Development and evaluation of floating microspheres of verapamil hydrochloride

Authors

  • Yuveraj Singh Tanwar Bhupal Nobles' College of Pharmacy
  • Pushpendra Singh Naruka Bhupal Nobles' College of Pharmacy
  • Garima Rani Ojha Bhupal Nobles' College of Pharmacy

DOI:

https://doi.org/10.1590/S1516-93322007000400005

Keywords:

Verapamil hydrochloride, Floating microspheres

Abstract

The present study involves preparation and evaluation of floating microspheres of verapamil hydrochloride for improving the drug bioavailability by prolongation of gastric residence time.

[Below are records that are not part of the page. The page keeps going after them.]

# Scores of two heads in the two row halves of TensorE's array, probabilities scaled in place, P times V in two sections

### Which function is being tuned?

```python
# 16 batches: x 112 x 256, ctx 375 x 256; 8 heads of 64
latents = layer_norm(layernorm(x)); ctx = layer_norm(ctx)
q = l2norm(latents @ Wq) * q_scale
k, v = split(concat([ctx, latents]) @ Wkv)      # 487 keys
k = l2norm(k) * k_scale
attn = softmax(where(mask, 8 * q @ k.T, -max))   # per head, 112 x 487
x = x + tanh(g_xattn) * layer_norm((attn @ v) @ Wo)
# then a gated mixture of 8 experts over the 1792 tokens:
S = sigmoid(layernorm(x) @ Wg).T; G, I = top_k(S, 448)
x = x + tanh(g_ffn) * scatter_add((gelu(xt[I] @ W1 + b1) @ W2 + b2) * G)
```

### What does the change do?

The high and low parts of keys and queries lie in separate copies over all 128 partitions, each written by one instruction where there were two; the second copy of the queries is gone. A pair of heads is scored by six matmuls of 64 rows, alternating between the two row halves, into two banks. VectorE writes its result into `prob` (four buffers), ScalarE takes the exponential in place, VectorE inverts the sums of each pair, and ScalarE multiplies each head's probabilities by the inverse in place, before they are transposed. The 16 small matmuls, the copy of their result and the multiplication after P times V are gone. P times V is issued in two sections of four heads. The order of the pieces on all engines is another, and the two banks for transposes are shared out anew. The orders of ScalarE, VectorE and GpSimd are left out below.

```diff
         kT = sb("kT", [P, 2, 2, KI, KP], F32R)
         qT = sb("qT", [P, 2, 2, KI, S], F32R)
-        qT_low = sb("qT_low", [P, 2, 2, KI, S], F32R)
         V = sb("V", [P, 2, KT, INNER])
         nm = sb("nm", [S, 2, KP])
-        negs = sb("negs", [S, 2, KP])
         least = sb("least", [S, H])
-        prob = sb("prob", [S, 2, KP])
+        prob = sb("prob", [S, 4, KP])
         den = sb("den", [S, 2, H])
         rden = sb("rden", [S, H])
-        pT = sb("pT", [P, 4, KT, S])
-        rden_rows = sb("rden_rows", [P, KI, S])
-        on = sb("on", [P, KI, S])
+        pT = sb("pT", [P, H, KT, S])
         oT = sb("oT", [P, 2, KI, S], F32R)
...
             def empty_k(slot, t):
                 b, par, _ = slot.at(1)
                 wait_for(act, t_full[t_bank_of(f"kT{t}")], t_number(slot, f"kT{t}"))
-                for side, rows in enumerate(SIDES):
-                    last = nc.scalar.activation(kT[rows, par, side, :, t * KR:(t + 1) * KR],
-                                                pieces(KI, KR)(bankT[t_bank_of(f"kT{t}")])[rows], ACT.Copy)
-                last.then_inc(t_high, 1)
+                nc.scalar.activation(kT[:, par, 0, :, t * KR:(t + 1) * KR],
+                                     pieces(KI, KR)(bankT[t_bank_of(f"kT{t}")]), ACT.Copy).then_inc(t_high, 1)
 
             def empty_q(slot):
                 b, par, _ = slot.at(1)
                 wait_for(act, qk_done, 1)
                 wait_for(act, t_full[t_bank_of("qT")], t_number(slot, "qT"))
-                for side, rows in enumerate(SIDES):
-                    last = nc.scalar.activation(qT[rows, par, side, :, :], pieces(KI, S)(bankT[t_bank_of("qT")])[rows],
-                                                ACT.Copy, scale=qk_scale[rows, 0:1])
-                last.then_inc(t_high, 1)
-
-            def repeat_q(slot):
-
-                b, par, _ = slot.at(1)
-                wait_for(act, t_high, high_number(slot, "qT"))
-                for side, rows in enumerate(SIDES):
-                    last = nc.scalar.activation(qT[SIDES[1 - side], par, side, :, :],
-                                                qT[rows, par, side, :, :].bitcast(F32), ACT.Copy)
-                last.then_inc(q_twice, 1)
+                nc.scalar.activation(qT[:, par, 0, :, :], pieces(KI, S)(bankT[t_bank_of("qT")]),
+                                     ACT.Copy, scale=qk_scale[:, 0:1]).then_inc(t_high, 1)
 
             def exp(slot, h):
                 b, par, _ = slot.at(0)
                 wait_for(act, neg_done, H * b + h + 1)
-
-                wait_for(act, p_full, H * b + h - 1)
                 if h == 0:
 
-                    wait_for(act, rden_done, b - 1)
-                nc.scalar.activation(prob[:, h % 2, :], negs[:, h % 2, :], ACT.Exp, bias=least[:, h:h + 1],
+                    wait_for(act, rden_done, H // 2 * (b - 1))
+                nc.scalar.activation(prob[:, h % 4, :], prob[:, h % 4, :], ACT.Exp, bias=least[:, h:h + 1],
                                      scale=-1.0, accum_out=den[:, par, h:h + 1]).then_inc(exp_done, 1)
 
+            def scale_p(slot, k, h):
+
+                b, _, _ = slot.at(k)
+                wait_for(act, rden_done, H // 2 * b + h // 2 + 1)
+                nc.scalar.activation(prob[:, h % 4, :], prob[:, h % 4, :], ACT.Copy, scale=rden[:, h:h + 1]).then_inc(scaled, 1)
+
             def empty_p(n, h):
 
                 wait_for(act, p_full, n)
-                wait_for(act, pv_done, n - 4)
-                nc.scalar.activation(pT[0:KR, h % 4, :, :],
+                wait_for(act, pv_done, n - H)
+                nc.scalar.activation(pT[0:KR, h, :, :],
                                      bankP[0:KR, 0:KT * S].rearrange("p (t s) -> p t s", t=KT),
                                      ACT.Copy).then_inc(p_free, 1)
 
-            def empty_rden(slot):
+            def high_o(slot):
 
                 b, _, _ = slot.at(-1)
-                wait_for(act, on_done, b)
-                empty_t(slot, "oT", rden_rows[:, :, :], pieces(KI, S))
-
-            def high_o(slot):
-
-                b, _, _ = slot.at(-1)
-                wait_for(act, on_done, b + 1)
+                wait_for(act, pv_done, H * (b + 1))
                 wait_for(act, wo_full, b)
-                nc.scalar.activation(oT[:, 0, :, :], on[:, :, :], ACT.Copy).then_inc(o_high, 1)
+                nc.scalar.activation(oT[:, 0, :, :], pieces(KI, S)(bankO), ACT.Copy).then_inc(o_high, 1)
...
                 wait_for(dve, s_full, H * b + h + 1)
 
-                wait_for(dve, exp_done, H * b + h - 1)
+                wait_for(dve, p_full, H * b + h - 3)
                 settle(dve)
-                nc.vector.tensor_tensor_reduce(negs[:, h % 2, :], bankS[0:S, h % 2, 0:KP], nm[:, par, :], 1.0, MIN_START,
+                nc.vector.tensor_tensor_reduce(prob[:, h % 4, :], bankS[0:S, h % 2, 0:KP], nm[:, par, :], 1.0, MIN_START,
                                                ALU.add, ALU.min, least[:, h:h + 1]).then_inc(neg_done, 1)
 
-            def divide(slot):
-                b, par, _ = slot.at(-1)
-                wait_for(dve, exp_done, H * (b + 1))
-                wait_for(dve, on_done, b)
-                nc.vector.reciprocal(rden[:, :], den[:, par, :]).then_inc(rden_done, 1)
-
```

Cellulose acetate, acrycoat S100 and eudragit S100 microspheres loaded with verapamil hydrochloride were prepared by solvent diffusion-evaporation method. The microspheres had smooth surfaces, with free-flowing and good-packing properties. The yield of the microspheres was up to 70.51% and cellulose acetate microspheres entrapped the maximum amount of the drug. Scanning electron microscopy confirmed their hollow structures with sizes in the range 251.80 to 350.75 mm. The prepared microspheres exhibited prolonged drug release and remained buoyant for more than 12 h. Radiographic images of dog stomach revealed that cellulose acetate microspheres loaded with barium sulphate floated on the gastric fluid for about 3.2 h. In vitro release studies demonstrated non-Fickian diffusion of drug from the microspheres.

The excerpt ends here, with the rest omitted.